Konzertkritik, veröffentlicht in der WAZ

Tollhaus Oper - ganz ohne Figaro

Sinfonie-Orchester Niederberg und Classicats zeigten amüsanten Werk-Mix im Forum

 

Ein "Best of Opera", eine Zusammenstellung der schönsten Opern-Arien - das gibt es in Konzerten immer wieder zu hören. Aber aus den Hits dreier bekannter Opern mit viel Witz ein ganz neues Stück zu weben - diese Idee hat schon was.

Umgesetzt wurde sie mit Charme und musikalisch überzeugend vom Sinfonie-Orchester Niederberg und dem Classicats Musik-Theater - und zwar unter dem bezeichnenden Titel "3 Opern in 2 Stunden" (oder: "Figaro ist verreist"). Die Ouvertüre verriet den Premierengästen im Forum Niederberg unmissverständlich, was sie im weiteren Verlauf des Abends erwarten würde: War sie doch gewissermaßen ein Medley (wunderbar frisch arrangiert von Orchesterleiter Matthias Kaufmann) der bekannten Vorspiele aus W. A. Mozarts "Die Hochzeit des Figaro", Georges Bizets "Carmen" und Albert Lortzings "Wildschütz".
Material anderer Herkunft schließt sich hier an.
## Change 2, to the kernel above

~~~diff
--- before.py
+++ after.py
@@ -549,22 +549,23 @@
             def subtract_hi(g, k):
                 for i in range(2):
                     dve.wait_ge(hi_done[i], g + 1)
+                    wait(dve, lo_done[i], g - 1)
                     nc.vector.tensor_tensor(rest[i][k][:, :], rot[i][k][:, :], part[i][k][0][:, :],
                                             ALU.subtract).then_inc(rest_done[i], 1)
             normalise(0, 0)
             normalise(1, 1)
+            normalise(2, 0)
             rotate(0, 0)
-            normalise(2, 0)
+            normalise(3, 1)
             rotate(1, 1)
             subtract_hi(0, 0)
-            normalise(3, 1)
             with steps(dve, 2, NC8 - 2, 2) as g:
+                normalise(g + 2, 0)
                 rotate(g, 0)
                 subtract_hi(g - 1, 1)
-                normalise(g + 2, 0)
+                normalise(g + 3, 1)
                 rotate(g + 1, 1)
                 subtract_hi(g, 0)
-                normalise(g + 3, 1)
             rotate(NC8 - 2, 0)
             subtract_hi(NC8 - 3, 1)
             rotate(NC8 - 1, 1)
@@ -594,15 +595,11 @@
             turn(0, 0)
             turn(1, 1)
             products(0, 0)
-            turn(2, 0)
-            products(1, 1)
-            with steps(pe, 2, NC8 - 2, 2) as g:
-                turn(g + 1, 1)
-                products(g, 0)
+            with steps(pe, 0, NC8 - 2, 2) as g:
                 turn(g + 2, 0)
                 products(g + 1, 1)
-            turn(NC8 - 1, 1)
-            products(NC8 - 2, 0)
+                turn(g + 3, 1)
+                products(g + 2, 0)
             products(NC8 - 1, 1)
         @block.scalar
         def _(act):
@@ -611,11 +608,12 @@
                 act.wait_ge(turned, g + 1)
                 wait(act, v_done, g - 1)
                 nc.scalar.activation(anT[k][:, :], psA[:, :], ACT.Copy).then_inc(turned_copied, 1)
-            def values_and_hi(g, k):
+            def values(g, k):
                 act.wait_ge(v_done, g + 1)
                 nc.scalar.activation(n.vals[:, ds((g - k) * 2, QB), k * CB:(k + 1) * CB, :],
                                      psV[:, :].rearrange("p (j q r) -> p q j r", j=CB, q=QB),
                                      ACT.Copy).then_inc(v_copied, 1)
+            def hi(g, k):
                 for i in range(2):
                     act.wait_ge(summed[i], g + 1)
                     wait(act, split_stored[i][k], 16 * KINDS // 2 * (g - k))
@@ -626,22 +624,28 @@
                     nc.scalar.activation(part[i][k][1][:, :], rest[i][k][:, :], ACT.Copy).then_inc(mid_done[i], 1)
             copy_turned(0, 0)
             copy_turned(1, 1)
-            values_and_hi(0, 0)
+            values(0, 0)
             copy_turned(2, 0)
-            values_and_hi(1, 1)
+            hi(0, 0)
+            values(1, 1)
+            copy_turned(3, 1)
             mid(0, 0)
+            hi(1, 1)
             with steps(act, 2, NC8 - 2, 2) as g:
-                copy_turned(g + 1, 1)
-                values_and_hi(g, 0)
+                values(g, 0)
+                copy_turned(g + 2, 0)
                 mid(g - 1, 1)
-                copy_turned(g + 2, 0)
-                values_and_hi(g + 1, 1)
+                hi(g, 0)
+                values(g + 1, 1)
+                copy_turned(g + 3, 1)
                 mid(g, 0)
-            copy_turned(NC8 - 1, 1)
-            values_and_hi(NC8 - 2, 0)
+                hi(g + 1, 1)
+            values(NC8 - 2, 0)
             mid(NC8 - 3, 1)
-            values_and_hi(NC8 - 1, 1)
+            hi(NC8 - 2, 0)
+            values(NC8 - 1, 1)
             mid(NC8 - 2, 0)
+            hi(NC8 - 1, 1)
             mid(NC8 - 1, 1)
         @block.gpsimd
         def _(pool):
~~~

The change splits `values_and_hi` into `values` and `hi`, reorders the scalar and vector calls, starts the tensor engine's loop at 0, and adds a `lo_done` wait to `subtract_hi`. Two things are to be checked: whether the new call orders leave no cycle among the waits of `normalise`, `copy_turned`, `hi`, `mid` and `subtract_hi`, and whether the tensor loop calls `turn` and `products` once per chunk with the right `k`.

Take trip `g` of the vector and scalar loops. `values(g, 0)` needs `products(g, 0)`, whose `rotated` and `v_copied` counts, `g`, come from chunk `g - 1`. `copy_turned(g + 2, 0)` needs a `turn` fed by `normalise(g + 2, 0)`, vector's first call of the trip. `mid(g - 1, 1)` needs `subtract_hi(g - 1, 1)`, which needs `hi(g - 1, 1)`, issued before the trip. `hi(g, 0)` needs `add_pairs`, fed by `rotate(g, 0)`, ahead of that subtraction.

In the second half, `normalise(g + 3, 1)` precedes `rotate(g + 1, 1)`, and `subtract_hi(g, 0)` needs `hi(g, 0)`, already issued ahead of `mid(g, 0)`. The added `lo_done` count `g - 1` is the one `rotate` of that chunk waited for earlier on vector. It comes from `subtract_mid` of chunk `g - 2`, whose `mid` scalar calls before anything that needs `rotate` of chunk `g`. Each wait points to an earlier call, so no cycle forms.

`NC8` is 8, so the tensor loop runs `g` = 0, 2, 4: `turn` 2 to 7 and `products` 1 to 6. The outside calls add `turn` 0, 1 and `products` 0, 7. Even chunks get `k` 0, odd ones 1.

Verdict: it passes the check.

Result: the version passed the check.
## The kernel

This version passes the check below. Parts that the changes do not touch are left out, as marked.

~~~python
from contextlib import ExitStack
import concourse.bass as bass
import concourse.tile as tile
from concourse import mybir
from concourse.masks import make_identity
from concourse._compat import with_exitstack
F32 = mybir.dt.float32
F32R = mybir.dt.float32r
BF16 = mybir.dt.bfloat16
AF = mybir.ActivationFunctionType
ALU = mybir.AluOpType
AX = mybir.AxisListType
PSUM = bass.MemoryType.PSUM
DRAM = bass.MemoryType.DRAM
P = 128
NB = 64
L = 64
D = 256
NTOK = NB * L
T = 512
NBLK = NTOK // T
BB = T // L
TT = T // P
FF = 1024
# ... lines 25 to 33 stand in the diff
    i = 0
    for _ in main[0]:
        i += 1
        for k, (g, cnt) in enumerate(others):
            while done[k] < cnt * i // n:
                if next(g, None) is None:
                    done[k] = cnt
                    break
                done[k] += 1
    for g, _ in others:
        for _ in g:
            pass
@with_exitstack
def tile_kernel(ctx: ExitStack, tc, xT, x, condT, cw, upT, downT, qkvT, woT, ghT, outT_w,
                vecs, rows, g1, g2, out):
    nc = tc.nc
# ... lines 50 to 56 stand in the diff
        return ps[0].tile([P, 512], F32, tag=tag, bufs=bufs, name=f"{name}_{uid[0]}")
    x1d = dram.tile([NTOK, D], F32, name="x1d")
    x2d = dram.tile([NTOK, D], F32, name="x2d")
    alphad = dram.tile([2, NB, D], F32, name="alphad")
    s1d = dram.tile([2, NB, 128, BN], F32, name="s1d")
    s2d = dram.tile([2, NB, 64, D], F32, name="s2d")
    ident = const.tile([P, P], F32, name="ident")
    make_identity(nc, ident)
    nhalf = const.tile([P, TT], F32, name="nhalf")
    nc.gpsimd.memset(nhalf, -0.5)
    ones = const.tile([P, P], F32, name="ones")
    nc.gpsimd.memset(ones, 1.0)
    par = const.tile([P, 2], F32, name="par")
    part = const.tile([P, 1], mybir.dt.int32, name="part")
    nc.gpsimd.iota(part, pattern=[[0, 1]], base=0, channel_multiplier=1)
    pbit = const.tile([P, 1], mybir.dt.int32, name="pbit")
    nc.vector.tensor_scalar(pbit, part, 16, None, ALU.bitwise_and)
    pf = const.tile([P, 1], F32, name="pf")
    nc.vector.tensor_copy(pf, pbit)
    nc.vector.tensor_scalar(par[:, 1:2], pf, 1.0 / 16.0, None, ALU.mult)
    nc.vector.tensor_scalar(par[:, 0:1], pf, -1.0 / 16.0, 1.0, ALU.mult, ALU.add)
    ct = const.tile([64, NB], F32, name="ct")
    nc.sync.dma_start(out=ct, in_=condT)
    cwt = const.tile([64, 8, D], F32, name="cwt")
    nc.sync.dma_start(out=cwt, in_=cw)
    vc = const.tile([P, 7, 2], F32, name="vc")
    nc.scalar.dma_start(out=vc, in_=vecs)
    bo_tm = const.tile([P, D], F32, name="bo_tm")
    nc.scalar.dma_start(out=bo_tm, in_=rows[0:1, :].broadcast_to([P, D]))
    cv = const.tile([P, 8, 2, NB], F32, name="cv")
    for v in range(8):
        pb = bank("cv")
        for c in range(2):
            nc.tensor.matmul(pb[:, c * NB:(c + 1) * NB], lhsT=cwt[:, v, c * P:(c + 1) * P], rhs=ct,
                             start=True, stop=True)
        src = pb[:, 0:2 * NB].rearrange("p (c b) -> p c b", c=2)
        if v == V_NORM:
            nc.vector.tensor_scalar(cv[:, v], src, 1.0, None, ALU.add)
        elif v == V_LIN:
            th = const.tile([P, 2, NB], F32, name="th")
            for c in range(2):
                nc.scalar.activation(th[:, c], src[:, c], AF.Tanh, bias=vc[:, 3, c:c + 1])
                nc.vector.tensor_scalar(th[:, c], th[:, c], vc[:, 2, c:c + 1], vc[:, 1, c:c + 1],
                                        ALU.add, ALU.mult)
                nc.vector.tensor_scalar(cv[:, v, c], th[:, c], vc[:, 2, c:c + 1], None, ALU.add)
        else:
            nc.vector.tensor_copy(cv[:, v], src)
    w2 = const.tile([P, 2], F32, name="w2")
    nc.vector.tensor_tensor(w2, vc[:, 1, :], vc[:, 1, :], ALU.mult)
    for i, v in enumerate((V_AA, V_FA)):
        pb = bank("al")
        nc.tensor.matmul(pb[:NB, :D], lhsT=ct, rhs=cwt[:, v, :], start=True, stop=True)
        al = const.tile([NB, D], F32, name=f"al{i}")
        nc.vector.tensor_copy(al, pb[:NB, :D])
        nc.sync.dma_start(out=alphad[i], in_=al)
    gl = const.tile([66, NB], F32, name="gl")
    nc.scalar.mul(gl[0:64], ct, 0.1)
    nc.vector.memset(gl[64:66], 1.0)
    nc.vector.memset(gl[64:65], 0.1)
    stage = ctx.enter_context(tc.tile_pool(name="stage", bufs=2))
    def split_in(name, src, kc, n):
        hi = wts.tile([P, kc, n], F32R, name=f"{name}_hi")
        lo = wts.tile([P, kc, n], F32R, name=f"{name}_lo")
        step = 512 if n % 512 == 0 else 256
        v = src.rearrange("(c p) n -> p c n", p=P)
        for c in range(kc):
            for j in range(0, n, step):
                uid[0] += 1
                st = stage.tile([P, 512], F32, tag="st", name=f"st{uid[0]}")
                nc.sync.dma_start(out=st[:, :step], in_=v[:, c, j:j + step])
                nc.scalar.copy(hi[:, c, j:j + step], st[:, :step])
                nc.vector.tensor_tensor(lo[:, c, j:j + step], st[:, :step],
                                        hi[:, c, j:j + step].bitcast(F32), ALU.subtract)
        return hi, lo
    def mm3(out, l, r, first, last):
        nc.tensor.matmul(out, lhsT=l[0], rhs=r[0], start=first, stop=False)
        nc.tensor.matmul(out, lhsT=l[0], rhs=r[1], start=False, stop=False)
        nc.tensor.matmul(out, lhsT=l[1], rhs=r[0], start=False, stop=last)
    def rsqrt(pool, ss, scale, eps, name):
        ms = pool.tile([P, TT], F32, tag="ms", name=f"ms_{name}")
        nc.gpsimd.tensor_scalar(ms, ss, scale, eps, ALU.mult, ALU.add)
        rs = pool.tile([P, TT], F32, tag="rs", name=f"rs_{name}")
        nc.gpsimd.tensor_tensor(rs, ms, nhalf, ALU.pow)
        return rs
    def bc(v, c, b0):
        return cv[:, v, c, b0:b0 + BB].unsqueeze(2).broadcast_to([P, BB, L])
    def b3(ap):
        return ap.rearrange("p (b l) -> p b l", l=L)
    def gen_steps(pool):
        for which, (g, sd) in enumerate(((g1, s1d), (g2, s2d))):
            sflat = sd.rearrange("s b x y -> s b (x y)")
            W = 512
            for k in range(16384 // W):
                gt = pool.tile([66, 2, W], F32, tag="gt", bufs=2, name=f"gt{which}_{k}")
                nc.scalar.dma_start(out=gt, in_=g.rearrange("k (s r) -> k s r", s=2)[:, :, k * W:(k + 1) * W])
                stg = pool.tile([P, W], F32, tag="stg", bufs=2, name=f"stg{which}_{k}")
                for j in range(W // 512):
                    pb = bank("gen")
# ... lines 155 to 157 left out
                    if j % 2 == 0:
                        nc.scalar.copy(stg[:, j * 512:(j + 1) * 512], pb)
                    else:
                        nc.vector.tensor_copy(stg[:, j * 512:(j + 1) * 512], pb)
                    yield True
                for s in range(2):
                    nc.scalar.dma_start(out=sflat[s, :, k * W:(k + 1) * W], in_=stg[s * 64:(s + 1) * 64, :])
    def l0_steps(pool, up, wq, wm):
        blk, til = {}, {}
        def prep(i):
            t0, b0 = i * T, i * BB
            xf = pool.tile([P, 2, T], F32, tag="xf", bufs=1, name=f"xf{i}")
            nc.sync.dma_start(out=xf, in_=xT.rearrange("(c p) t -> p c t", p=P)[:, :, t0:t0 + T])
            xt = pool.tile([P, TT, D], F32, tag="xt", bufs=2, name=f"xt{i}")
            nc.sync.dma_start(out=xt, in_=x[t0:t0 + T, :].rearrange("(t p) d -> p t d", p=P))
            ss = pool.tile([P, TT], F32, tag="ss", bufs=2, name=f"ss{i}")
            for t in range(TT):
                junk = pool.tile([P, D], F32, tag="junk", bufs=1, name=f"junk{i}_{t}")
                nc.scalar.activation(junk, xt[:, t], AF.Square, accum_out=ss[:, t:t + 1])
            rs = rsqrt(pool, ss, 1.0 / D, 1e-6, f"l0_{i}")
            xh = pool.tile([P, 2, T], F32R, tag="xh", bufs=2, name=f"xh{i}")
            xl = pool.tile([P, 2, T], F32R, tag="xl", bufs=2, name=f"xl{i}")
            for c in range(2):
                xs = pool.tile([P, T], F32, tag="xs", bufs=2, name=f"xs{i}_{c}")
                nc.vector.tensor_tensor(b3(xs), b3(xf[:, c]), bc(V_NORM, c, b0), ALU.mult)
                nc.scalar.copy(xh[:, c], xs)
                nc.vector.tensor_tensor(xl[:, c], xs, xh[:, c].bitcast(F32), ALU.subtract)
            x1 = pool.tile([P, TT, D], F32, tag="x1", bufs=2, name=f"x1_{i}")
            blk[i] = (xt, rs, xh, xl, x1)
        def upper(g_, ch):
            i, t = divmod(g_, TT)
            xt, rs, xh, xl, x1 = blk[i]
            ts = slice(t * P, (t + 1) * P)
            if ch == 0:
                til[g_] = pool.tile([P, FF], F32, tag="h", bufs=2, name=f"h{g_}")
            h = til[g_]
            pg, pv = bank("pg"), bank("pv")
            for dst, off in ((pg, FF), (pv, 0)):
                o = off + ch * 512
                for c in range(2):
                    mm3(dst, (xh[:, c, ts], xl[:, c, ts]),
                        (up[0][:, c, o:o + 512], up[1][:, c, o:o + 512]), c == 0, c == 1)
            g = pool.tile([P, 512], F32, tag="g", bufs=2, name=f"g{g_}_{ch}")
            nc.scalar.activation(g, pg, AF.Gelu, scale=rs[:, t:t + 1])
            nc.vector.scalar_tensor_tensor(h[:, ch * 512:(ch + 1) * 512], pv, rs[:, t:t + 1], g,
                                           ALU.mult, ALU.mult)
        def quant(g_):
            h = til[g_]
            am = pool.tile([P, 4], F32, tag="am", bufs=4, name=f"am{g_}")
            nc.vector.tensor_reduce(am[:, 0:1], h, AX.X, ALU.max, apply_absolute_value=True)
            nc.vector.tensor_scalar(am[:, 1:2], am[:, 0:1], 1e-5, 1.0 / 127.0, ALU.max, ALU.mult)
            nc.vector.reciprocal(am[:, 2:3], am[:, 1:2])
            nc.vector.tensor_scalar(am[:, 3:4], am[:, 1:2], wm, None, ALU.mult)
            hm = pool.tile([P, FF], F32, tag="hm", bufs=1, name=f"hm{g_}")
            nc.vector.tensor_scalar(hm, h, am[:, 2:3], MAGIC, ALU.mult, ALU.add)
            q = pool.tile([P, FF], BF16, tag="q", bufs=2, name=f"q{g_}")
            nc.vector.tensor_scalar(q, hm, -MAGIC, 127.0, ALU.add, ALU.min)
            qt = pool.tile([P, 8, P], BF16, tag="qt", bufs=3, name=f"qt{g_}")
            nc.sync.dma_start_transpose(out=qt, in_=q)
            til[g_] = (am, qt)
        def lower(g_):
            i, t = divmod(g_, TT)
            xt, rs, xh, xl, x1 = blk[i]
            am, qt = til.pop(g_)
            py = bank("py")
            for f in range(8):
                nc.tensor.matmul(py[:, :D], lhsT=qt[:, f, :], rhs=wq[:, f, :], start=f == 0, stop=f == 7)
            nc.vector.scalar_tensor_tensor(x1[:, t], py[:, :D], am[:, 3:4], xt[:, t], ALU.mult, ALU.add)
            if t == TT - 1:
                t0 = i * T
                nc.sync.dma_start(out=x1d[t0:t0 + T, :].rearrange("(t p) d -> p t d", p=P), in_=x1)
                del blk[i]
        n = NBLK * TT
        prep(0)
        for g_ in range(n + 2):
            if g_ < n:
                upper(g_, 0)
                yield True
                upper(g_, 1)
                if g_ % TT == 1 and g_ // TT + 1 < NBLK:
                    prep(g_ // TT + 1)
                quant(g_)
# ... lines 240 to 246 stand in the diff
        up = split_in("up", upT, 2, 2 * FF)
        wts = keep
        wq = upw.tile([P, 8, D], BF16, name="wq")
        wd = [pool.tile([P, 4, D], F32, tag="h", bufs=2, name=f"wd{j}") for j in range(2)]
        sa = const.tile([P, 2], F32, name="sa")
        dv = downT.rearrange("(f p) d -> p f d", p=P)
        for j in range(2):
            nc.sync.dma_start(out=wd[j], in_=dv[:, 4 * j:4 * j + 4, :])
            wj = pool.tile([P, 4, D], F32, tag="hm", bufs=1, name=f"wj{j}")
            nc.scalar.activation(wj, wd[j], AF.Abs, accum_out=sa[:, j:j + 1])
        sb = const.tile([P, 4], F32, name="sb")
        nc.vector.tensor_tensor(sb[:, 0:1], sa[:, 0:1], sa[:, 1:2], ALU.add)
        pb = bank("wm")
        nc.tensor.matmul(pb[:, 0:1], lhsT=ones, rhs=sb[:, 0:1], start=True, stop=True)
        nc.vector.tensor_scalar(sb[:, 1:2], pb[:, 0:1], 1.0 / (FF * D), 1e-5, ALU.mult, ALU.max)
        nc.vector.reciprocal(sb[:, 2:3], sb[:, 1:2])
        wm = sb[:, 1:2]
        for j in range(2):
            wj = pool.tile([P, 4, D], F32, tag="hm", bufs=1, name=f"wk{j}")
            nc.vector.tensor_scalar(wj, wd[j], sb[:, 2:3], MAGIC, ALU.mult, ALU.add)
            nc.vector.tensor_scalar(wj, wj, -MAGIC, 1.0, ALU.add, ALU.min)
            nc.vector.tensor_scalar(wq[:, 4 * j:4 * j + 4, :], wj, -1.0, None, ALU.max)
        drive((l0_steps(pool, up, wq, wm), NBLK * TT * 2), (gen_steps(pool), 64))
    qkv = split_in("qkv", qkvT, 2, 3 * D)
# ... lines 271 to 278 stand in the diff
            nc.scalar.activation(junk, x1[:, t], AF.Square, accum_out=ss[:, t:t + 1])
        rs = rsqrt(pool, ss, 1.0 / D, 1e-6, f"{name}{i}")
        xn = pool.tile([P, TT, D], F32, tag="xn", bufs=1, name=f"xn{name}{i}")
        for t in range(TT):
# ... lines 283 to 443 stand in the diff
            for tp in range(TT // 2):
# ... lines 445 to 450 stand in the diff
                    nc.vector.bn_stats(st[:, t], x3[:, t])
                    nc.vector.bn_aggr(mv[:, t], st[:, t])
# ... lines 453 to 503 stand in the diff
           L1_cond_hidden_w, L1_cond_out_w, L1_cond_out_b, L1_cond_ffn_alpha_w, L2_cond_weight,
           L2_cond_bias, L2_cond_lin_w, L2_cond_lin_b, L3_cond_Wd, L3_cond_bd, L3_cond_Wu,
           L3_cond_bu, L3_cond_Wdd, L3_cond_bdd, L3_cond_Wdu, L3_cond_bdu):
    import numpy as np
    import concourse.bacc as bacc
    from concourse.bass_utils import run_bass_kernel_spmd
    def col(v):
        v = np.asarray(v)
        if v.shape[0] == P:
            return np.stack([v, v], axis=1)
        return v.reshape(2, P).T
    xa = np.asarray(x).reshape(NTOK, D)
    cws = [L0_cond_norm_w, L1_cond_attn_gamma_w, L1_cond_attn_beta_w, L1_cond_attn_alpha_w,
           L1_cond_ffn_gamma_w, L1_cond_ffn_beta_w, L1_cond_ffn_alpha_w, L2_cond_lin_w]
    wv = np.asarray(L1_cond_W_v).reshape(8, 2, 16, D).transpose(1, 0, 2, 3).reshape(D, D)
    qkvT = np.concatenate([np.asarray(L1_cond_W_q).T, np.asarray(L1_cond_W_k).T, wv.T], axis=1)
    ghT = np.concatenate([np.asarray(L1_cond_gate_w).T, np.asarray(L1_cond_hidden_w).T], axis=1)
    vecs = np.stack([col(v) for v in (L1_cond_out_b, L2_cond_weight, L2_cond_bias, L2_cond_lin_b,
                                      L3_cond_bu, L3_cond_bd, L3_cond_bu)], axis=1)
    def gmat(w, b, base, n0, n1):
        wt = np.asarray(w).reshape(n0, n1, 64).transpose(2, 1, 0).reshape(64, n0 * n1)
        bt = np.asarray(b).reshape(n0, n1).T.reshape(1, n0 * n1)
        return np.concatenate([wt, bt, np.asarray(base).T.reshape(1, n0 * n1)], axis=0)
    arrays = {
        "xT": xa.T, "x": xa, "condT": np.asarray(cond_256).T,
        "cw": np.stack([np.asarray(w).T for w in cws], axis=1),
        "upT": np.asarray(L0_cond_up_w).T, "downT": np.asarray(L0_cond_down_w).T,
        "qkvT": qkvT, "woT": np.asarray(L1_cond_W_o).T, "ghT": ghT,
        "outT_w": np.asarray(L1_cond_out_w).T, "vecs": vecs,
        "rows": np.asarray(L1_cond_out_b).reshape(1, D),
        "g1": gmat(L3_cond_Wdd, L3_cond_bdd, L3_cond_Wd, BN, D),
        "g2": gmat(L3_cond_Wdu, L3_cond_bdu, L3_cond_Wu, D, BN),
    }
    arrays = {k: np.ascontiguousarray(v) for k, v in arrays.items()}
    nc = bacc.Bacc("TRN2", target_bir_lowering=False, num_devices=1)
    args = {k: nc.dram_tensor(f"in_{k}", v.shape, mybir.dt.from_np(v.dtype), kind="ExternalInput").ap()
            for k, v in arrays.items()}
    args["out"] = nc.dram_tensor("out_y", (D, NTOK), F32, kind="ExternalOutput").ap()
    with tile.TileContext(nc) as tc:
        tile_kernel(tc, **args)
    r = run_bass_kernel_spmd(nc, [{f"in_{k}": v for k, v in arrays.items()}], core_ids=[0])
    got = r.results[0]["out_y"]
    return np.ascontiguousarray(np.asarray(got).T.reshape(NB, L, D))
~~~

Genau diesen drei beliebten Werken waren nicht nur die Melodien entliehen, sondern auch die Figuren. Da traf die Contessa Almaviva ("Figaro") auf den Schulmeister Baculus ("Wildschütz"), machte Lortzings Gretchen gemeinsame Sache mit Bizets Carmen. Das Ganze gewürzt mit etwas List und ganz viel Liebe - wie es sich für eine Oper so gehört - und fertig war das neue Werk.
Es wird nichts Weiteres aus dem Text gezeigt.